Shivers
Gareth Davis – Bass Clarinet
Leo Fabriek – Drums
Rutger Zuydervelt – Other
CD and LP on Miasmah, released 2014
1 – Ash
2 – Otomo
3 – Rabid
4 – Brood
5 – Spacek
6 – Replicant
Shivers is the trio of Rutger Zuydervelt (Machinefabriek), Gareth Davis and Leo Fabriek, who join forces to conjure up a surreal album of parasitic intimacy and intensity. Though the three have played and recorded together in various combinations, this Miasmah release marks their first output as Shivers and manages to pull out quite a few surprises.
Named after David Cronenberg’s first film, Shivers the album readily adopts this concept of body horror, the fear of bodily transformation and infection–a theory and technique that Cronenberg brilliantly captures with his first film and many thereafter. An aural invader immediately travels through your ears into your body, to infiltrate your soul with gorey supernatural sci-fi.

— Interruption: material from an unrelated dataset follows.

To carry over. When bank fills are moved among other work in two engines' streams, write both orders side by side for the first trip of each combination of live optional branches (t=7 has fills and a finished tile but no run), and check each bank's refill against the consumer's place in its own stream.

Crawling through the thick sludge of Ash and into the chaotic Otomo, you’re treated with what sounds like a beyond-the-grave collaboration of Albert Ayler with Alva Noto producing the soundtrack to Transformers. From entering Rabid, a chorus of intense destructive voices blindfolded leads you to an abandoned spot amidst a buzz of florescent lights. Here you’re abducted into a new life hundreds of years in the future, moving you through stumbling jazz, John Carpenter styled themes, repeating organ-beats, and Moroccan doom. The psychological and physical combine to make Shivers a collective understanding of the grotesque, fascinating, and personal. You might not be the same.
REVIEWS:
A closer listen
Supergroup alert! Shivers is the latest collaboration from Machinefabriek (Rutger Zuydervelt), Leo Fabriek and Gareth Davis (also on Erik K. Skodvin’s new album). The album is a tribute to the film of the same name by David Cronenberg, an investigation of the melodramatic and the macabre. Even today, the trailer (seen below) evokes chills, at the same time betraying a sick sort of humor, as evidenced by the final line.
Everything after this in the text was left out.